President Saleh orders authorities to release journalist al-Khaiwani
Trial and terror: Opposition journalist Abdul-Kareem al-Khaiwani (R) testifies during his trial at the state security court in Sana'a March 11, 2008. Al-Khaiwani and 14 other people, including two women, were on trial over allegations of supporting Shi'ite rebels who fought government forces for more than five months in the north of the Arab country, until a Qatari-mediated ceasefire was achieved in June last year.Photo: Reuters

Leading Yemen journalist Abdel Karim al-Khaiwani has been released from prison shortly after President Ali Abdullah Saleh granted him amnesty and ordered cancellation of his six-year jail sentence that was handed to him earlier for conspiring with anti-government rebels.

After leaving prison, al-Khaiwani told the News Yemen website that his release "is a victory for all Yemeni journalists and civil society organisations and human rights advocates." Al-Khaiwani denied that security authorities had wanted him to sign any obligation before leaving the prison, but said they had asked him to commit himself to law and the constitution. "I have assured them that I was always been committed to law and the constitution." he said.

“We are delighted by the news of al-Khaiwani’s release but we fear that the written undertaking he had to give to the prosecutor’s office could hang over him like a permanent threat and jeopardise his journalistic independence,” Paris-based Reporters sans Frontières (RSF) said.

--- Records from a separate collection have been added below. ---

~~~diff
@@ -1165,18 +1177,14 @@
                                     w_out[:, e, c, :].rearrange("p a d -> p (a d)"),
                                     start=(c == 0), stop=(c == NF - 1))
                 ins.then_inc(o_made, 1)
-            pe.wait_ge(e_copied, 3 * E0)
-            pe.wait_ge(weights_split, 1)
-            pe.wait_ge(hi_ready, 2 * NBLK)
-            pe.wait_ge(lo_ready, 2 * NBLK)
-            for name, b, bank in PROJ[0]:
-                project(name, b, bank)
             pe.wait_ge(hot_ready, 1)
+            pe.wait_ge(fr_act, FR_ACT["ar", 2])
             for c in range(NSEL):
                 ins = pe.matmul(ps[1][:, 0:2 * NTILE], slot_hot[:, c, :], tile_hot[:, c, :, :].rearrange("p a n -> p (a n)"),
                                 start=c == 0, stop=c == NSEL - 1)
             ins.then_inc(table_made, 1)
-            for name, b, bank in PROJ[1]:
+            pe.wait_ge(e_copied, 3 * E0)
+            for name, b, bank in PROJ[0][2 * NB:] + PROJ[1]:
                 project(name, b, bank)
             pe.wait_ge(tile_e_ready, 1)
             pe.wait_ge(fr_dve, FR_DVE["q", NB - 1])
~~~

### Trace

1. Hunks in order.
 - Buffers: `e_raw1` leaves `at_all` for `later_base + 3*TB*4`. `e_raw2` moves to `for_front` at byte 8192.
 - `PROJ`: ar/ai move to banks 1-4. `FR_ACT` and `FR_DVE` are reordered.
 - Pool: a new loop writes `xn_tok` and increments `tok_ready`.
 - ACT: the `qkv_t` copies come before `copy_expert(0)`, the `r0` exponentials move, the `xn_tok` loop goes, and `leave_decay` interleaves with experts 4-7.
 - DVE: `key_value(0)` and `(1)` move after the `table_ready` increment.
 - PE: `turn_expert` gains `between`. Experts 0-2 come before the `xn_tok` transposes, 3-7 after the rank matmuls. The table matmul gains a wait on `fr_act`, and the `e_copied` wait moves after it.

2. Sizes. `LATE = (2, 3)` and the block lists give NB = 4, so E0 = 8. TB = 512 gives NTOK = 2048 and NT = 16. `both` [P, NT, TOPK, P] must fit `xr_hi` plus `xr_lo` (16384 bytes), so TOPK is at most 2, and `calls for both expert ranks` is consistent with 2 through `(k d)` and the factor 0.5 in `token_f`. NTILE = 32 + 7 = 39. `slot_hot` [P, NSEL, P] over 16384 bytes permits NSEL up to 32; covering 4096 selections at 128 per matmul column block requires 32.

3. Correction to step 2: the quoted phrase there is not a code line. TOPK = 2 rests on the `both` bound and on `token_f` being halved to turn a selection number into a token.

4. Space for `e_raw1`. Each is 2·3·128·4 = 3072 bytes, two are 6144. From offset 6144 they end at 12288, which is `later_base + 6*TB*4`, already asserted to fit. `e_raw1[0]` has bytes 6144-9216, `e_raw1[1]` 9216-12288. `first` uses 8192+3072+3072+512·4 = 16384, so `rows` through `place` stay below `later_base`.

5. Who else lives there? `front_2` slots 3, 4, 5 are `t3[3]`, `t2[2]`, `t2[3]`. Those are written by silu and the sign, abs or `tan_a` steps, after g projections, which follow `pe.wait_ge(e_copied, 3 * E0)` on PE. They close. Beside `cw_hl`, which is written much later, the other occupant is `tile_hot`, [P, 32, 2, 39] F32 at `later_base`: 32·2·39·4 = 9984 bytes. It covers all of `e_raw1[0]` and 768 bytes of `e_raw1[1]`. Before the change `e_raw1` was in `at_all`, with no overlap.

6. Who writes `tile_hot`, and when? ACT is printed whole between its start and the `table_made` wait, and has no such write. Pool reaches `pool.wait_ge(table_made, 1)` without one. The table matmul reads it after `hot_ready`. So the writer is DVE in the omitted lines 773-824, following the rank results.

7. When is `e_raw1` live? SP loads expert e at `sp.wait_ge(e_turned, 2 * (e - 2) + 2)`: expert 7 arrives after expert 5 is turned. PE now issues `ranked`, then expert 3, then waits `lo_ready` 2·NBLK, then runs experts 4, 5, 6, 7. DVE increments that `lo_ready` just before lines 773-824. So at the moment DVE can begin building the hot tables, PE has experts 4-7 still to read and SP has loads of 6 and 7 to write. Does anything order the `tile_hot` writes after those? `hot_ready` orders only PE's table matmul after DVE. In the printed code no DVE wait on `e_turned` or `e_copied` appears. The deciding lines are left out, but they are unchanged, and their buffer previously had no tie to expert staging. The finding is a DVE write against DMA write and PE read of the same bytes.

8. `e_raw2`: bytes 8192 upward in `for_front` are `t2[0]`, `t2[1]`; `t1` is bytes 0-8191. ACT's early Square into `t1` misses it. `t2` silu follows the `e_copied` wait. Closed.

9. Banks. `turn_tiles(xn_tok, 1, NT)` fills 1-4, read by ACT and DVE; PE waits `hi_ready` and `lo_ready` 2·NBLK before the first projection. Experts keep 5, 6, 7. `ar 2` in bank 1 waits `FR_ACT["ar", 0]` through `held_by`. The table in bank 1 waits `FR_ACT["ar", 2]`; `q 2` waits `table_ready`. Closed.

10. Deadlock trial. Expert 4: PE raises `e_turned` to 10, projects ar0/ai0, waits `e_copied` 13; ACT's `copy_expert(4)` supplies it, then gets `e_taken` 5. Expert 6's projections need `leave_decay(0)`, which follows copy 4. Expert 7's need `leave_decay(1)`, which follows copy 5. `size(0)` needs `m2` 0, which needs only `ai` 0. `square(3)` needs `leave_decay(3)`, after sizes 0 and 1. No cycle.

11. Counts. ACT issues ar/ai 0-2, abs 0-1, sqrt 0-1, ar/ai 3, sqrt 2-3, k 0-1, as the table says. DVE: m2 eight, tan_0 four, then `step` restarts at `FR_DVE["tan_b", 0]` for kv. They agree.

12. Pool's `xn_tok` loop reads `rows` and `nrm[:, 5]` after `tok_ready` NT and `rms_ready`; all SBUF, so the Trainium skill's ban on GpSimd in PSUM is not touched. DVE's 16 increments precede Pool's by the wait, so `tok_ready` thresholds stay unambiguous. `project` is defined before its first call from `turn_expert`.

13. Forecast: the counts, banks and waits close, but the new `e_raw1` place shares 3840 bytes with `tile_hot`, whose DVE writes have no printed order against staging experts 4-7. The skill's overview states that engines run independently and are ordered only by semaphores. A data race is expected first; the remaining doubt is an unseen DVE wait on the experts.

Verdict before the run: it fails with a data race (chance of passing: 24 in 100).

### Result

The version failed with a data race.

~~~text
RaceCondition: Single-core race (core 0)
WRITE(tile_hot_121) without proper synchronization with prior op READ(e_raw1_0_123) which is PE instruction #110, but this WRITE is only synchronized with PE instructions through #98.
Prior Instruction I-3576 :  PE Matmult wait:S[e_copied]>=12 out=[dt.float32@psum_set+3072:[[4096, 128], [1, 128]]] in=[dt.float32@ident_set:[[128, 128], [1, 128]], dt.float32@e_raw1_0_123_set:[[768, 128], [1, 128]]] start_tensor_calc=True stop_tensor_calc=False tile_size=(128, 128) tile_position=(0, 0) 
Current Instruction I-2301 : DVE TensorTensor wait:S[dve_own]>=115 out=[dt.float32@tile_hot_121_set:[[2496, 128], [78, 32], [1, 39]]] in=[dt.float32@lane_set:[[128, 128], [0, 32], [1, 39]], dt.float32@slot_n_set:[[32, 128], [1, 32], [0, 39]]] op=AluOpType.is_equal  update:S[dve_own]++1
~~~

A state security court in Yemen’s capital, Sana’a, on June 9 had sentenced al-Khaiwani to six years in prison for being an alleged member of a cell of anti-government rebels and conspiring to carry out attacks on government forces and civilians. Al-Khaiwani and 14 others were accused of being followers of rebel leader Abdel Malik al-Hawthi, whose family has fought against government forces in northwestern Yemen since 2004. Most of the other defendants received terms up to 10 years in jail and one received the death penalty.

The case against al-Khaiwani was widely viewed as reprisal for his unrelenting criticism of the government’s fight against the rebels, as well as his writing about government nepotism. Al-Khaiwani was charged in June 2007. The preliminary evidence against the journalist included photographs of rebels fighting in Saada, an interview and contact with a rebel leader, and news articles, including one written by al-Khaiwani that criticised President Saleh.

In subsequent court hearings, the court focused on two CDs allegedly given to al-Khaiwani by another convicted member of the al-Hawthi cell. The CDs were said to contain images of the fighting in Saada. The court also cited a monitored phone conversation between al-Khaiwani and a colleague in which the two discussed negotiations between the government and the rebels, Salam said.

In 2004, as editor of Al-Shoura, a website and former print weekly affiliated with the Popular Forces Union Party, al-Khaiwani was sentenced to a year in jail for incitement, insulting the president, publishing false news, and causing tribal and sectarian discrimination for his published criticisms of the government’s conduct in the fighting.

A month after al-Khaiwani was charged last June, several gunmen abducted him as he attempted to hail a taxi in Sana’a. The assailants threatened him, beat him, and tried to break his fingers. The gunmen also threatened to kill the journalist and his family if he wrote another word against the president or the country’s national unity.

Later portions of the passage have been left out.